Roth IRA vs. IRA

Roth IRA vs. Ira regular are the two of the most popular forms of Individual Retirement Accounts they both have their share of advantages and disadvantages and it is always good to examine them before taking the decision for which form of retirement planning invest in. when we compare Roth IRA vs. IRA generally traditional IRA and Roth IRA contribution limits are the same. So, in this debate on Roth IRA vs. traditional IRA, only the salient features of both these types of retirement plans differ and the owner can be able to choose the plan which is best suited for their individual financial needs and goals. The biggest factor in the Roth IRA vs. IRA regular debate is the tax treatment for both these forms of retirement accounts.

IRA

The traditional IRA works on a simple principle that when the money goes into the retirement account the owner can have a tax deduction for that amount for example if the owner makes $20,000 for the year and he/she contributes $2,000 for the year and the taxable income of the owner for the year comes to $18,000 just as any other deductions as applicable. On the other hand, when the owners withdraw money from the IRA that is after the age of 59 and a half, then every withdrawal will be taxed according to the tax rate at the time of withdrawal.The other very important details of the traditional IRA is that the owners have to withdraw all the money before the age of 70 and a half years and if the withdrawals are done prior to the age of 59 and a half then the owner will have to pay the penalty for early IRA withdrawal of 10% of the withdrawn amount.

Roth IRA

The second type of retirement plan is the Roth IRA the only difference between the Roth IRA vs. IRA is largely restricted to the difference between their tax implications. A person with Roth IRA retirement plan has to pay tax on the entire amount which he earns, irrespective of the amount of contribution to the account. Contributions to the Roth IRA are not tax deductible. So in case of earlier example the owner has to pay tax on the entire amount of $ 20,000 without any further deductions. More over the withdrawals are allowed ant time if required there is no mandatory age limit for withdrawals and if required the account can be maintained for life.

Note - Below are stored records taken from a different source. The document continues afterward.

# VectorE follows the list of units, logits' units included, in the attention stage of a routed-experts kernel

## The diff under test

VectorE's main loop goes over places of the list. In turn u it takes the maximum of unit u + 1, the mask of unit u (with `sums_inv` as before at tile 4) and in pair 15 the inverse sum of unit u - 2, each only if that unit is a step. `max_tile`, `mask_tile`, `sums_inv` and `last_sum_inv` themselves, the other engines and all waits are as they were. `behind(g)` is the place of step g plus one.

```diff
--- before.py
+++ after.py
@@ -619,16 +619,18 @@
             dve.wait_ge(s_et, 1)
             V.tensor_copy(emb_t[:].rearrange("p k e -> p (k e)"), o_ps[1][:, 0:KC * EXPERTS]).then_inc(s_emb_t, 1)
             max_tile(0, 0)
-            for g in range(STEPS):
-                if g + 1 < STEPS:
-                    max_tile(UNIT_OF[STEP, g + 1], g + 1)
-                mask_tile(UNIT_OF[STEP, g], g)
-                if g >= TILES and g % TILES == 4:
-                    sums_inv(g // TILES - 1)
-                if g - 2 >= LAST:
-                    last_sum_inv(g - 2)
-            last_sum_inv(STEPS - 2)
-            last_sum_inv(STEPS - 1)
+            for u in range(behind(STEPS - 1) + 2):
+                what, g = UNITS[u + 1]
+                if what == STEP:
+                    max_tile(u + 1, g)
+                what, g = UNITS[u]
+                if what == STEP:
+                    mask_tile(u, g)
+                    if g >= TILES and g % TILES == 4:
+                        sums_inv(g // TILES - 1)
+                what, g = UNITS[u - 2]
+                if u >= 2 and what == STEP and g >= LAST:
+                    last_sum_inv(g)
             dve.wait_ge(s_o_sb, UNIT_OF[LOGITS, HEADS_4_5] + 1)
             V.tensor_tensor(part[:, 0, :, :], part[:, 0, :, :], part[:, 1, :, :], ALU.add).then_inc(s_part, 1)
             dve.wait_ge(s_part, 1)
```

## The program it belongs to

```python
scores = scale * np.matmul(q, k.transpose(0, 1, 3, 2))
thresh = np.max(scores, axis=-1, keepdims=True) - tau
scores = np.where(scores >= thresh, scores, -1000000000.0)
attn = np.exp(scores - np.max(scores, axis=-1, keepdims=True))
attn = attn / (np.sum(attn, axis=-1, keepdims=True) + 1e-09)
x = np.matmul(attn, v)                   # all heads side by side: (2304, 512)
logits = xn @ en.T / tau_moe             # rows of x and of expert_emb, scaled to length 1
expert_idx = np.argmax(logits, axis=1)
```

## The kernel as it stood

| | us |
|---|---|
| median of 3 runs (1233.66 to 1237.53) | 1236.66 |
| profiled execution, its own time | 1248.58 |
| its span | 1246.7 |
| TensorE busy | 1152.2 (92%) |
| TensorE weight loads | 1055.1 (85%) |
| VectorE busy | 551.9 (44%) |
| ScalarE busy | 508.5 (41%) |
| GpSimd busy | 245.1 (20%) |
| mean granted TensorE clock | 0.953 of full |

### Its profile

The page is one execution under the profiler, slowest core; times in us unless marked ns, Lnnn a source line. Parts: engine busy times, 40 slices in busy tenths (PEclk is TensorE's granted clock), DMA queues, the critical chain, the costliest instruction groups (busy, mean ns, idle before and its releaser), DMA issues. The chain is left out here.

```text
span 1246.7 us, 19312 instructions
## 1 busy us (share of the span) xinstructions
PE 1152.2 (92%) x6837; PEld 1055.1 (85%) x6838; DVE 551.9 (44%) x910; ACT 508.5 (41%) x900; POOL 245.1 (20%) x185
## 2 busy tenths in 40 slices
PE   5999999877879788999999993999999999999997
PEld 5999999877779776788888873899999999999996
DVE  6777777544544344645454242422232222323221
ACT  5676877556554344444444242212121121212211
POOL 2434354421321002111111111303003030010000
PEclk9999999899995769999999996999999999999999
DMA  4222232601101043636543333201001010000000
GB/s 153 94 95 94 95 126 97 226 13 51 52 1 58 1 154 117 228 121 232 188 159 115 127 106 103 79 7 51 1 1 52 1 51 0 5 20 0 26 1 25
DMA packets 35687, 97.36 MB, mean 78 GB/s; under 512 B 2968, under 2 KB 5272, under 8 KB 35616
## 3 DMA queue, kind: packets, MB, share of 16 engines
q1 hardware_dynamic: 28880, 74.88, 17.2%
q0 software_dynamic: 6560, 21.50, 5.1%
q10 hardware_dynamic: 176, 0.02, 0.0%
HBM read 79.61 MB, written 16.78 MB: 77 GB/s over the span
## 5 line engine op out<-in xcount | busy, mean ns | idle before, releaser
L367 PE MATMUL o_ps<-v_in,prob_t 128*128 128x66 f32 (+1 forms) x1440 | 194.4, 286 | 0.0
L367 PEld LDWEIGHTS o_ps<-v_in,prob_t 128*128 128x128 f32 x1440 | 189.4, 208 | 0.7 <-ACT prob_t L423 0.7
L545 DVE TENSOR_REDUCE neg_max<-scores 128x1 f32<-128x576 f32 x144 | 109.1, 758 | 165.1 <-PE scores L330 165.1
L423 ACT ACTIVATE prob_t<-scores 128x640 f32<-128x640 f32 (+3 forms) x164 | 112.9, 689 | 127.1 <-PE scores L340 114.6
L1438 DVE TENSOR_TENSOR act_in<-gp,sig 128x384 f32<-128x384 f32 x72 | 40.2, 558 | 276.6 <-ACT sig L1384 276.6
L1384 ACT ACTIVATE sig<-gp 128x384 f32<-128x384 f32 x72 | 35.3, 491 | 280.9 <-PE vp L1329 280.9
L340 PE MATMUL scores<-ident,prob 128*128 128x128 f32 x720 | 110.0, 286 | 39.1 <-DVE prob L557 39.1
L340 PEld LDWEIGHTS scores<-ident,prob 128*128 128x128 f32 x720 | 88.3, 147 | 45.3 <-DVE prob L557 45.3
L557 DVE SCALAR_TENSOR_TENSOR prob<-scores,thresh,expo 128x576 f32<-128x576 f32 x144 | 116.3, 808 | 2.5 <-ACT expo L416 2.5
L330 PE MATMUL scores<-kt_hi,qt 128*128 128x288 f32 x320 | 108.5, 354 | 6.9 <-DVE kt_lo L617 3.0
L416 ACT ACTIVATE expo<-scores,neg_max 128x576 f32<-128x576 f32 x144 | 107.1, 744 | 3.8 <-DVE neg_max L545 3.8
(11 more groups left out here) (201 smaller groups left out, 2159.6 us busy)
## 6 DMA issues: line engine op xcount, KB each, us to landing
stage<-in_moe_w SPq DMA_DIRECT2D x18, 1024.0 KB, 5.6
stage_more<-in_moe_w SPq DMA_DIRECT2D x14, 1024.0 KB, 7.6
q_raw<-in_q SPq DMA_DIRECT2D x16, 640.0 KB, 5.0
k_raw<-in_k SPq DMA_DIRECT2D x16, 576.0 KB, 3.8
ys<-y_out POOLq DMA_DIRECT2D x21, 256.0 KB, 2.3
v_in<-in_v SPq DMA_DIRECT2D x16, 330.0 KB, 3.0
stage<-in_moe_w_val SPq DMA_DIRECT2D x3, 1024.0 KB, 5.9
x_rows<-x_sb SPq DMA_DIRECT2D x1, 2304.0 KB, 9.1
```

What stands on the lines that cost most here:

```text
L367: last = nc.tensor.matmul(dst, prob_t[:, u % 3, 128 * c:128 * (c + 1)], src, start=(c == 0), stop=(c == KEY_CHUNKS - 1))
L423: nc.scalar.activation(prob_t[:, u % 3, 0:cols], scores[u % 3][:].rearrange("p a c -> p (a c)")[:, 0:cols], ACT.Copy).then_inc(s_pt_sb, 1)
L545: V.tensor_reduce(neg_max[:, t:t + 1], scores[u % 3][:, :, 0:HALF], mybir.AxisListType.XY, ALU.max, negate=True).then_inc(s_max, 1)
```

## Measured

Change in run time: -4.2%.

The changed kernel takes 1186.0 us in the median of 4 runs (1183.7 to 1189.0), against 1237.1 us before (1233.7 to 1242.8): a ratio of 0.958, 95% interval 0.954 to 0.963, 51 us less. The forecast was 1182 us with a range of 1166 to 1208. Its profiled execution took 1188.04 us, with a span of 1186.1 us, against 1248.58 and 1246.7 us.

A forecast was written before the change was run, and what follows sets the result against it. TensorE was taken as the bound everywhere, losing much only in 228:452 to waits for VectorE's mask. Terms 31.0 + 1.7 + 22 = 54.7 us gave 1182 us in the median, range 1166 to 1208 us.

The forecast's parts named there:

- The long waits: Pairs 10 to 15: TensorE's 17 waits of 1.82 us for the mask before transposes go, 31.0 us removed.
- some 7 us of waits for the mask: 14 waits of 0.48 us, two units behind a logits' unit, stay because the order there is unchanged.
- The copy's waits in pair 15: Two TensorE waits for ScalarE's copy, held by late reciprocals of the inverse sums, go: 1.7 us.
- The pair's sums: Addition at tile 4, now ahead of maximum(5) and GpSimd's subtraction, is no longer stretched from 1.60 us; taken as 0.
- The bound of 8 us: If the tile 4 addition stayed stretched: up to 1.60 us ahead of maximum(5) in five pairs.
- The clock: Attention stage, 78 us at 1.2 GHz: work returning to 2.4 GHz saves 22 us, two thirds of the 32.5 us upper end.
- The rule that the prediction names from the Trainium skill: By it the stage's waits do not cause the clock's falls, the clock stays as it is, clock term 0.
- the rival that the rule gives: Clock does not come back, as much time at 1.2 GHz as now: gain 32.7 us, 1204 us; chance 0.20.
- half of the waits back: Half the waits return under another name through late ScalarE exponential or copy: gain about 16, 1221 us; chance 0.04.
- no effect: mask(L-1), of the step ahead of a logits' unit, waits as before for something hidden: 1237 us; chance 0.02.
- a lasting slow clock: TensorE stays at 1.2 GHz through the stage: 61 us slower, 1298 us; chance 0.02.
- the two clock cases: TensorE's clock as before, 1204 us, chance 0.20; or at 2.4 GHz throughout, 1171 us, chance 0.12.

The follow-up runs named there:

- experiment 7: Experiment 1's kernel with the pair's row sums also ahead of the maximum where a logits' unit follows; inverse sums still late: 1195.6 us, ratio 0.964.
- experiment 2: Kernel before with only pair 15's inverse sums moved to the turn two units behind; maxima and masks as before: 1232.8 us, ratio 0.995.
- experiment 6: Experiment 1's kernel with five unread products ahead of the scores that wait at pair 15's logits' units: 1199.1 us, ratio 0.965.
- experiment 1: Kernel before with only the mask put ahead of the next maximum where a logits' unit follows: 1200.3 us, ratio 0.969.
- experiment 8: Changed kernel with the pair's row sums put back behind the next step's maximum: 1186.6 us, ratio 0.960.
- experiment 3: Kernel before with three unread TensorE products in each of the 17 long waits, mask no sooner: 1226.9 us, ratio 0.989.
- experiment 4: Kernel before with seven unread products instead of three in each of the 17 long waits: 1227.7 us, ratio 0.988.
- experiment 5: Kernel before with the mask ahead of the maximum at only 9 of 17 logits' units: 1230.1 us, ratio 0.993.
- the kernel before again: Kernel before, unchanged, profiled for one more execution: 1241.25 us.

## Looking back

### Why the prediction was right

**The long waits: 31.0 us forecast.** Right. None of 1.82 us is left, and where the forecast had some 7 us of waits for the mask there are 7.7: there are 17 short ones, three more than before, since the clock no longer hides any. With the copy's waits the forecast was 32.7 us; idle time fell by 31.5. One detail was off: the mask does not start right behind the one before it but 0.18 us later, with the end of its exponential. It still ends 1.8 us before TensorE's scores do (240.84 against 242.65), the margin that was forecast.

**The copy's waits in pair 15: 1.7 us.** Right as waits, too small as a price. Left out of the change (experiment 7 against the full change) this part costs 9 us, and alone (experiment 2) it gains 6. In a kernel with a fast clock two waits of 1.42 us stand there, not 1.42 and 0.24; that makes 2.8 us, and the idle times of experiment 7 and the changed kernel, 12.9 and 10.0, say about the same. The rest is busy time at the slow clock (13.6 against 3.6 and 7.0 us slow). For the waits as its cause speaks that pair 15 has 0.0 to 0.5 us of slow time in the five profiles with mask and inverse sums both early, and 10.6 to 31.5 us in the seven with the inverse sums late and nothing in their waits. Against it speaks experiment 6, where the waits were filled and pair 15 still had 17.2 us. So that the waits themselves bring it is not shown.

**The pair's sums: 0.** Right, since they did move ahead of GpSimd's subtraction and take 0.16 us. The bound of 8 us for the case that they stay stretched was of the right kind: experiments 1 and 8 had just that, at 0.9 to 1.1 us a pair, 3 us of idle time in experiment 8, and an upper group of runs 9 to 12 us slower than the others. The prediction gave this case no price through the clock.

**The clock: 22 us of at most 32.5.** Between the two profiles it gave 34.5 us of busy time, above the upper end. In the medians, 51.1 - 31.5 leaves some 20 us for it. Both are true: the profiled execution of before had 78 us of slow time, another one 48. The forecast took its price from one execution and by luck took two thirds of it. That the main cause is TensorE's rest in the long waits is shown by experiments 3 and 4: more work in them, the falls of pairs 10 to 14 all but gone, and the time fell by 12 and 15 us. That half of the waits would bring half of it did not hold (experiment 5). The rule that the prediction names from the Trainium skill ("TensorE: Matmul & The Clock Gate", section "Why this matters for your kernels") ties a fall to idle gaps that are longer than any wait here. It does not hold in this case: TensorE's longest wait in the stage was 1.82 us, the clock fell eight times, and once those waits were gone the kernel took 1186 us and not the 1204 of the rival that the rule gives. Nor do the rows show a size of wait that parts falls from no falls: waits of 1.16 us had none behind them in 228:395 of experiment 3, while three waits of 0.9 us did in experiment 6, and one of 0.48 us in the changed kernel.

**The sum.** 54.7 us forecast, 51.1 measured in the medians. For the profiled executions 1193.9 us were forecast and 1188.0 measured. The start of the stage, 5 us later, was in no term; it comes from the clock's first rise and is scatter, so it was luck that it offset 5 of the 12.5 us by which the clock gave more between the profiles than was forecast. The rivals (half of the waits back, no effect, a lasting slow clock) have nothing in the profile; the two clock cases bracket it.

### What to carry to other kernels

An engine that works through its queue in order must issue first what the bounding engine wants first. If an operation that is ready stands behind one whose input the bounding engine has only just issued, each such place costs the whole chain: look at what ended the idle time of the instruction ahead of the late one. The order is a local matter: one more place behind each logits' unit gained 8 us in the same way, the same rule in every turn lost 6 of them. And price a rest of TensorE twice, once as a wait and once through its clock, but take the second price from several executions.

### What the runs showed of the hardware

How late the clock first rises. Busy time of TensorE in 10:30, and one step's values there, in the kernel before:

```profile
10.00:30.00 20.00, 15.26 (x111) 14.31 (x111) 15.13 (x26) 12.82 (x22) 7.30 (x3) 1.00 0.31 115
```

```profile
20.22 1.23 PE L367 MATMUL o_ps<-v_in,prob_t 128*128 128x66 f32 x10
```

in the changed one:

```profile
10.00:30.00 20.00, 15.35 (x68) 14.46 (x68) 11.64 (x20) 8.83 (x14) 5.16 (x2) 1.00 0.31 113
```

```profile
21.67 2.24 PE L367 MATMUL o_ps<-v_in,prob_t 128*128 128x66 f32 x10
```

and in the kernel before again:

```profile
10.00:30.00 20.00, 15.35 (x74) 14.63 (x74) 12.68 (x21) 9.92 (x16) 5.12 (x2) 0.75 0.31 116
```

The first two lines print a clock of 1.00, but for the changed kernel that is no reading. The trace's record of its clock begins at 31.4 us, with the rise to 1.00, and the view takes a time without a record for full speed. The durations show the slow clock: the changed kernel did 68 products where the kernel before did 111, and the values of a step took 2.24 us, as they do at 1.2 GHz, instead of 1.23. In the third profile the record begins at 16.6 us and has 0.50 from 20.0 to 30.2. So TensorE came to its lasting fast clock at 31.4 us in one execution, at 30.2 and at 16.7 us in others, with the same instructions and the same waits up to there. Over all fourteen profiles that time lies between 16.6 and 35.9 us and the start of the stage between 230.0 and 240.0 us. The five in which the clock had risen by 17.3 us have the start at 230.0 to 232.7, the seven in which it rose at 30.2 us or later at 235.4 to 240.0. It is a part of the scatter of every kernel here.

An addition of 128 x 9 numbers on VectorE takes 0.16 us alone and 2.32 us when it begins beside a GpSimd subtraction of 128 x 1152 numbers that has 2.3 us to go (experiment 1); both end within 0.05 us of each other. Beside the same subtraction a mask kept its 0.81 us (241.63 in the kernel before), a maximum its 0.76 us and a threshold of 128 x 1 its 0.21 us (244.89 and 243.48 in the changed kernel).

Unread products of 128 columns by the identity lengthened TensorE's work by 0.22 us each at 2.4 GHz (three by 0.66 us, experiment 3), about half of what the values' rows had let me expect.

The Roth Ira can be opened in a joint ownership with the spouse the only condition required to be fulfilled is that the owners must have filled the income tax return jointly. Any withdrawal from the Roth IRA account is tax free as the owner has paid the tax on it before and now it’s all free of tax.

In this debate Roth IRA vs. IRA. While there are some other minor differences, the main one is related to the treatment of tax. So, the owner need to consider the individual requirements and choose the one which is best suited to the needs.